EXERCISE: Extract all lines from the data beneath that include the word "releaser".

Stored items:
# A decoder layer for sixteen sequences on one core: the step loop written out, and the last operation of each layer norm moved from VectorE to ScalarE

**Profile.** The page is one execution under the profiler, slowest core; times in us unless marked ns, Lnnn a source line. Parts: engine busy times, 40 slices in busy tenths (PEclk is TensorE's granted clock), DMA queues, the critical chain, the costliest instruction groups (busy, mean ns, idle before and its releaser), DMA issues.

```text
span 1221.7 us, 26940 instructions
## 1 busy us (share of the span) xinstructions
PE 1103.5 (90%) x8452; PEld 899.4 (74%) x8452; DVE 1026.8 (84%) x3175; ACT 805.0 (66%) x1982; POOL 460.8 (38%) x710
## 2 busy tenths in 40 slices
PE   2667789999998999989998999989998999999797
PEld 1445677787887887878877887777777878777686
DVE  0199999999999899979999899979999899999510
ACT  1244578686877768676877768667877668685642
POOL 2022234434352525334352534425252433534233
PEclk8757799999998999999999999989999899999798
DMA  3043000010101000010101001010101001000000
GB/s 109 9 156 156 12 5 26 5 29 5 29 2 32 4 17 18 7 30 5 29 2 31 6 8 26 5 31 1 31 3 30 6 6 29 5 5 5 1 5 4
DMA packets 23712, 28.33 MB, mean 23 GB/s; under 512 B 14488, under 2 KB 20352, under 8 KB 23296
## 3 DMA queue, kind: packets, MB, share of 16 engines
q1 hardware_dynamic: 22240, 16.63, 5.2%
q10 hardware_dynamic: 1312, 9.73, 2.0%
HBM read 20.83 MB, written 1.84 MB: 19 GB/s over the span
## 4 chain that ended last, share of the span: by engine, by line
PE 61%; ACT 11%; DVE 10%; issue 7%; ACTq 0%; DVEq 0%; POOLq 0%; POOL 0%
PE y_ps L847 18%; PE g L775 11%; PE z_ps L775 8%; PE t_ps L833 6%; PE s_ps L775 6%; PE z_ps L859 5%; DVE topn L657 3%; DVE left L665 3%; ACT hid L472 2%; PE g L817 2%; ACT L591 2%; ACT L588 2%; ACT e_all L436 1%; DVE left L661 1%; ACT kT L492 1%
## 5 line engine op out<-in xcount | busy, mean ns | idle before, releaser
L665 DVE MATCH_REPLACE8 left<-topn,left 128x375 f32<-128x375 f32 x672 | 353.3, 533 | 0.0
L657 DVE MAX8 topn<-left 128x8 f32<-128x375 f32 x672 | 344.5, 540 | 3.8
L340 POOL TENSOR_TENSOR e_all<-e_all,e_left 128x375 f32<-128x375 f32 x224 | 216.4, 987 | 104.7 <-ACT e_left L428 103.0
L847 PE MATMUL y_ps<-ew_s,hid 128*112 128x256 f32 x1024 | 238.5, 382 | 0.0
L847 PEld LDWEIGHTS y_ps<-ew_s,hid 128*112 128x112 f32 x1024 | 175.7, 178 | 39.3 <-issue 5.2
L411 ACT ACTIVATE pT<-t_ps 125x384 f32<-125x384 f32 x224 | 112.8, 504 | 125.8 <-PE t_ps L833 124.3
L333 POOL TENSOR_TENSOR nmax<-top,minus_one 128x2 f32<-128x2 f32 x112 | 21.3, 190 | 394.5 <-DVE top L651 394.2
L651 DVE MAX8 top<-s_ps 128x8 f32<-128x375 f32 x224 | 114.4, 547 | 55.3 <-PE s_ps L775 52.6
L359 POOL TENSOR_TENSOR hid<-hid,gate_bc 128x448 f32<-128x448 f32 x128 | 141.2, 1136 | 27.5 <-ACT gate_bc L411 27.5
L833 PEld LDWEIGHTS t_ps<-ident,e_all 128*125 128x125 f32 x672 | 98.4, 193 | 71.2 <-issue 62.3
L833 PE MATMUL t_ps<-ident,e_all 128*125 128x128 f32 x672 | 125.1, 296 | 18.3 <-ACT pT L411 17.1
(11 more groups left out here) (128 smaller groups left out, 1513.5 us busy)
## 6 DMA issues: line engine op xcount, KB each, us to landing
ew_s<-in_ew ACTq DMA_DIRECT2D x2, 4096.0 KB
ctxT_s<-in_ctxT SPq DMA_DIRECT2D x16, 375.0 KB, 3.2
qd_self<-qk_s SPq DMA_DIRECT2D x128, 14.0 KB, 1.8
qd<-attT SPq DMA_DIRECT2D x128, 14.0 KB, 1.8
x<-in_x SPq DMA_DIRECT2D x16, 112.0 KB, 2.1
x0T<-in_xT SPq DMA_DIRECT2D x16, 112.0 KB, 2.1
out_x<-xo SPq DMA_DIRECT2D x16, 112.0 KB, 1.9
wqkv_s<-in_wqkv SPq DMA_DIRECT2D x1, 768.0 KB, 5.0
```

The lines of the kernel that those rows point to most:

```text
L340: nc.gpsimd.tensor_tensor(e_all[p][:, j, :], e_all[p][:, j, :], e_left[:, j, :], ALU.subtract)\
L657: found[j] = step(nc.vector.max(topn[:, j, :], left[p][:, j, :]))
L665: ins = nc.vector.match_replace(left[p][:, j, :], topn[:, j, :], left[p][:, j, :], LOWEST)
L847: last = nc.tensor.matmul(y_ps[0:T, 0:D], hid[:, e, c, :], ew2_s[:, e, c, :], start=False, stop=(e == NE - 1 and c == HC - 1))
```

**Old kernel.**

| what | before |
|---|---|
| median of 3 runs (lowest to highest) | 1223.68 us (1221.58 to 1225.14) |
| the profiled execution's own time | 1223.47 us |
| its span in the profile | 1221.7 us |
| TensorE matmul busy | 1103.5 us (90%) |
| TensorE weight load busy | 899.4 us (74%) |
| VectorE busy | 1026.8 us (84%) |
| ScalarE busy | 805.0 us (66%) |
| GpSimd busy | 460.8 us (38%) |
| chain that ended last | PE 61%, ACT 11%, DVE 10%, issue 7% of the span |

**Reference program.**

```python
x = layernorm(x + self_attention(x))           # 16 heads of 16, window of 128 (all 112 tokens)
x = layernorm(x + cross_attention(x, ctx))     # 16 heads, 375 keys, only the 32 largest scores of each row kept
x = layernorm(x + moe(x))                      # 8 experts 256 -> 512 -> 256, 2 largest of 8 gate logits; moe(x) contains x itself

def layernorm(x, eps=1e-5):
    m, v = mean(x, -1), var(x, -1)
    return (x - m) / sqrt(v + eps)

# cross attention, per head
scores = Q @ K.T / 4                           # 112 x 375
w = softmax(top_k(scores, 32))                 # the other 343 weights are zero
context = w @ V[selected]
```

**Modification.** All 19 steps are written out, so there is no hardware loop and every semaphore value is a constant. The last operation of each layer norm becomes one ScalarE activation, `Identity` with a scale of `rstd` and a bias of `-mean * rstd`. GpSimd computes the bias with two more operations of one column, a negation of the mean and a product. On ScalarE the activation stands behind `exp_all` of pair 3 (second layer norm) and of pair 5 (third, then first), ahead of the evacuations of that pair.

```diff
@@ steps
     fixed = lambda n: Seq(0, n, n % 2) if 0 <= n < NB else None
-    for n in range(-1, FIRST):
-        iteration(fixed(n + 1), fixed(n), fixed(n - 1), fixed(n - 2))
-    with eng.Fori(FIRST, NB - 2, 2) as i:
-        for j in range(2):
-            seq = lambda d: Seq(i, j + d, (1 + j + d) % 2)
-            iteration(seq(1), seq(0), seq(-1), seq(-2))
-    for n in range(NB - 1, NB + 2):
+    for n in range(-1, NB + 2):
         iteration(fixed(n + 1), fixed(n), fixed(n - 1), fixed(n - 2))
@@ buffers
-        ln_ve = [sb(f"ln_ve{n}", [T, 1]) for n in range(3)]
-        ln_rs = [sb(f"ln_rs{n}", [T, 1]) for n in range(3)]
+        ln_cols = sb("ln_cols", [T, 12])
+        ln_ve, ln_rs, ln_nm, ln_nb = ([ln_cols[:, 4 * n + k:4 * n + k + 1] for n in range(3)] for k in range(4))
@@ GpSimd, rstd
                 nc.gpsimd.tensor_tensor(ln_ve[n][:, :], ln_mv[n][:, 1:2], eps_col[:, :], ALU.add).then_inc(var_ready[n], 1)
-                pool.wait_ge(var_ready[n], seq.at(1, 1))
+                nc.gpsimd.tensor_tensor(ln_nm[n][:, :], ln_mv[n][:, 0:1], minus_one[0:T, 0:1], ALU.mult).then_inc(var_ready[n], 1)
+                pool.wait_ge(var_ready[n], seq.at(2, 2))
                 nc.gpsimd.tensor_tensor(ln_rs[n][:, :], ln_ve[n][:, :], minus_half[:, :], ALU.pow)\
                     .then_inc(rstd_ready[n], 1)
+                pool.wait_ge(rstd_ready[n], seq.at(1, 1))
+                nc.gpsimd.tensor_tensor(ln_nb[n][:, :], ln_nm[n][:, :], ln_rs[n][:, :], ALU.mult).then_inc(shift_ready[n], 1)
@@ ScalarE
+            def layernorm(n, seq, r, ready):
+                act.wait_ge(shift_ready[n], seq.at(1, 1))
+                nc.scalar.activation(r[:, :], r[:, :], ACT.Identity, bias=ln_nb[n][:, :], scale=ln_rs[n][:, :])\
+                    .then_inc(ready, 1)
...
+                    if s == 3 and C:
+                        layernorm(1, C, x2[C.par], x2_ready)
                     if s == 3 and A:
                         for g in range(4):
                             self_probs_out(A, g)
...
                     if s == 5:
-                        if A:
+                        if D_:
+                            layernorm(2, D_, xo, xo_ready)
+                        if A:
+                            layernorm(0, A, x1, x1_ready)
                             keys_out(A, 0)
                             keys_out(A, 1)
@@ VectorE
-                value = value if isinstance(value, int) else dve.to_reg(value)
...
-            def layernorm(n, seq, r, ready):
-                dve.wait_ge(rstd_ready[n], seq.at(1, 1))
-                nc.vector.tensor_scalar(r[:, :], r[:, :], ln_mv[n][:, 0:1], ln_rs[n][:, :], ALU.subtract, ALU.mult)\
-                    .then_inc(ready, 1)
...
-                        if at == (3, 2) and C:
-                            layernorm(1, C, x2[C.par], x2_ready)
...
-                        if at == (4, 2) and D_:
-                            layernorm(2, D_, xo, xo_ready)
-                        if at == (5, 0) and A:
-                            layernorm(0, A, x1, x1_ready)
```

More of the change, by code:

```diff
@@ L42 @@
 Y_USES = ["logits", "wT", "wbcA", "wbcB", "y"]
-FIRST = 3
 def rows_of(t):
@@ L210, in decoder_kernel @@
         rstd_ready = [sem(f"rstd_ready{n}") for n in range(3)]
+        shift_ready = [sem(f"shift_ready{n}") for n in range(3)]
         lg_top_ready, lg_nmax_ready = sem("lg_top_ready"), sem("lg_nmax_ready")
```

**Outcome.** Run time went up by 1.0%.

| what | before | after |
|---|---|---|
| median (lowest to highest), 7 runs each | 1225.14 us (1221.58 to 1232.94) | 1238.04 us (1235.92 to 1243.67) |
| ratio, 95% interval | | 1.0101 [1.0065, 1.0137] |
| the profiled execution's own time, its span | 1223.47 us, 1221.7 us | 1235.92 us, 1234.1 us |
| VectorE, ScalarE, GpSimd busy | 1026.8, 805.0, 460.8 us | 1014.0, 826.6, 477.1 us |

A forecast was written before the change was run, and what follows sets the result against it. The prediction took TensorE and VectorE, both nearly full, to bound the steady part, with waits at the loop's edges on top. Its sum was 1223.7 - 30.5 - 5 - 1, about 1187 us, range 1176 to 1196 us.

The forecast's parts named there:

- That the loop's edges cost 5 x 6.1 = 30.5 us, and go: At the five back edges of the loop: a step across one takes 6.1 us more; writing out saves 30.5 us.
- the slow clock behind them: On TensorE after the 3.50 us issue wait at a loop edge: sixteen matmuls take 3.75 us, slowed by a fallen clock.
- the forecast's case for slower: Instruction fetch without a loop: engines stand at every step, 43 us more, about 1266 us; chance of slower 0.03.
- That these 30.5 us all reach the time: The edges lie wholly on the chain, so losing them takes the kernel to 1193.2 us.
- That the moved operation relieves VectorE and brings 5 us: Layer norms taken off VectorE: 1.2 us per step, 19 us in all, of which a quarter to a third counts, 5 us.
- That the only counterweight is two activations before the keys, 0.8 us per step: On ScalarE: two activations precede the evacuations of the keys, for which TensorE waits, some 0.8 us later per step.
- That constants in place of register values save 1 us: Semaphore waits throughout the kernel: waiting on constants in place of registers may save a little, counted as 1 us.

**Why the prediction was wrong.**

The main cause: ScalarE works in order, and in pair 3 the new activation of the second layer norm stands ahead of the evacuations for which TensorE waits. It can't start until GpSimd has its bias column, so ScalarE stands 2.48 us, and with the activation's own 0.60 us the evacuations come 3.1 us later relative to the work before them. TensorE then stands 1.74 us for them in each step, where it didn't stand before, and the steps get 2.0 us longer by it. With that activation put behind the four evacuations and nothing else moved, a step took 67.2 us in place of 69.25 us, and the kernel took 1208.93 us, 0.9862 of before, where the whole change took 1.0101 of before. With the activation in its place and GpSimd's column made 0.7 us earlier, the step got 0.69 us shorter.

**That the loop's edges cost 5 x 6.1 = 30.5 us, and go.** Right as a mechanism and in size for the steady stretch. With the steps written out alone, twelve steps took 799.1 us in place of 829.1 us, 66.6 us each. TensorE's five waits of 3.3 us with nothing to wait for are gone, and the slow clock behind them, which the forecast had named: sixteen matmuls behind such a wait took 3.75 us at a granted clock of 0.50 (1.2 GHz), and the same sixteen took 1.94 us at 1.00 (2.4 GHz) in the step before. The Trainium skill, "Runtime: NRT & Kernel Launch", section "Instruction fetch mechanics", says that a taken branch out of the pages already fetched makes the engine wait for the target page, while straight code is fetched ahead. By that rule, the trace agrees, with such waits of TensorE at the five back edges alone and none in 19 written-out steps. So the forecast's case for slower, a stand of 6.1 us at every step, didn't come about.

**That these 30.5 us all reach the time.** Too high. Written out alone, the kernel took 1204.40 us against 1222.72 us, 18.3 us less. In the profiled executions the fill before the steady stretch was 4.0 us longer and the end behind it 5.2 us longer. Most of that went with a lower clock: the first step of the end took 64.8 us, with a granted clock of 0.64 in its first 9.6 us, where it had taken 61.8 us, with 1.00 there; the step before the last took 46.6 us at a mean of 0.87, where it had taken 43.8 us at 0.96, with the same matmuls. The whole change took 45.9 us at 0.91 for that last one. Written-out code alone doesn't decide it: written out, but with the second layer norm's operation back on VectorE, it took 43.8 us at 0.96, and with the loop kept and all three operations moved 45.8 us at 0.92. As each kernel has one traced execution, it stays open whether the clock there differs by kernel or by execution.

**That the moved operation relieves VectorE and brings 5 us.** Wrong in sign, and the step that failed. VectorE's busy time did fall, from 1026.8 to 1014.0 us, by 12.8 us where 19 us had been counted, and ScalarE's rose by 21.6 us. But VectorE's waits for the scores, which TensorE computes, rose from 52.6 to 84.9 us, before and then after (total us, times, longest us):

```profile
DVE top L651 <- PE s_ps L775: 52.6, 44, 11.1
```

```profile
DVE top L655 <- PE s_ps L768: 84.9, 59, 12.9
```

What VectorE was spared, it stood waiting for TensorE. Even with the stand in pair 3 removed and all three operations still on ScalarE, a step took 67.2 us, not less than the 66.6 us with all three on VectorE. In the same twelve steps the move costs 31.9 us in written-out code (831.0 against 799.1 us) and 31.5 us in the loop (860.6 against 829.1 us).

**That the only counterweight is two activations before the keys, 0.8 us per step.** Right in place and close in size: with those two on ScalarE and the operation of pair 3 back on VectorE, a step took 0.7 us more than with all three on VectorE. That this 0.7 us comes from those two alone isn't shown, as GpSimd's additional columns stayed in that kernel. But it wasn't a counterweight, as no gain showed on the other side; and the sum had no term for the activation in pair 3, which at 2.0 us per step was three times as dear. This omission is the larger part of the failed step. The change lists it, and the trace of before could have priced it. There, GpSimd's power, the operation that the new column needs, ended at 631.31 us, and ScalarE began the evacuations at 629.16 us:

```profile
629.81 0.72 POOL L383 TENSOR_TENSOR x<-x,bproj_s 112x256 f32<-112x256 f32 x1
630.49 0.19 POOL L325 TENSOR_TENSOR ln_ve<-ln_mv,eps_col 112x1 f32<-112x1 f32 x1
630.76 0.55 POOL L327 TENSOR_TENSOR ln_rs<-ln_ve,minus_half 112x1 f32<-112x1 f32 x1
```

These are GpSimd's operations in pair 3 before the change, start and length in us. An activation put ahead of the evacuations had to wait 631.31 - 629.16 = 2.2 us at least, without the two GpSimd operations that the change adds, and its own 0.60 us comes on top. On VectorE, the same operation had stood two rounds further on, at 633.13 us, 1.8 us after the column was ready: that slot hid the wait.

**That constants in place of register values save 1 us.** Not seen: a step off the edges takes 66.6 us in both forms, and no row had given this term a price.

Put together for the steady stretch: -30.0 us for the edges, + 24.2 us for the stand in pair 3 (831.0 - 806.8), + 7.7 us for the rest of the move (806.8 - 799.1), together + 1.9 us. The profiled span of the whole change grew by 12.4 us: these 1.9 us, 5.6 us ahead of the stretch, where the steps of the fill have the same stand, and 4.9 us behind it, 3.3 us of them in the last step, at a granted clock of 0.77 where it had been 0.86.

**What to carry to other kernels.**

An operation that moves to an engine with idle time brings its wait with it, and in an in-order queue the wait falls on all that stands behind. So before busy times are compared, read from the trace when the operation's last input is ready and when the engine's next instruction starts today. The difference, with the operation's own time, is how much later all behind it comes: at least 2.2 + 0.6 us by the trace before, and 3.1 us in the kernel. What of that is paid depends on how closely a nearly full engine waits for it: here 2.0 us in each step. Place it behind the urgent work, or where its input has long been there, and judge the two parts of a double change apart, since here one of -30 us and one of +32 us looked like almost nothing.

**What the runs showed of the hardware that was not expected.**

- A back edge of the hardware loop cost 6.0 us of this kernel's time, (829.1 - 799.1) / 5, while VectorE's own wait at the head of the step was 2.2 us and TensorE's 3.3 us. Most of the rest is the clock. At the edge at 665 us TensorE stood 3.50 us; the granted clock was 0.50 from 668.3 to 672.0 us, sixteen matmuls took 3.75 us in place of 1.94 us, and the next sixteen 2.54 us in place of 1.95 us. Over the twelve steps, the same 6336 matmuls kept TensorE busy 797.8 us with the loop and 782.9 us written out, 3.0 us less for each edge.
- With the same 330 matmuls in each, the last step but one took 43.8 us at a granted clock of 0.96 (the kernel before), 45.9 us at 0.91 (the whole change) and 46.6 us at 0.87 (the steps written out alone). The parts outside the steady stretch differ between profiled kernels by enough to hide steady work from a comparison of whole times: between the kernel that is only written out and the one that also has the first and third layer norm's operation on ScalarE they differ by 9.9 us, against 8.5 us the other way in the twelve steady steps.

FINISHED TASK:
**Profile.** The page is one execution under the profiler, slowest core; times in us unless marked ns, Lnnn a source line. Parts: engine busy times, 40 slices in busy tenths (PEclk is TensorE's granted clock), DMA queues, the critical chain, the costliest instruction groups (busy, mean ns, idle before and its releaser), DMA issues.
## 5 line engine op out<-in xcount | busy, mean ns | idle before, releaser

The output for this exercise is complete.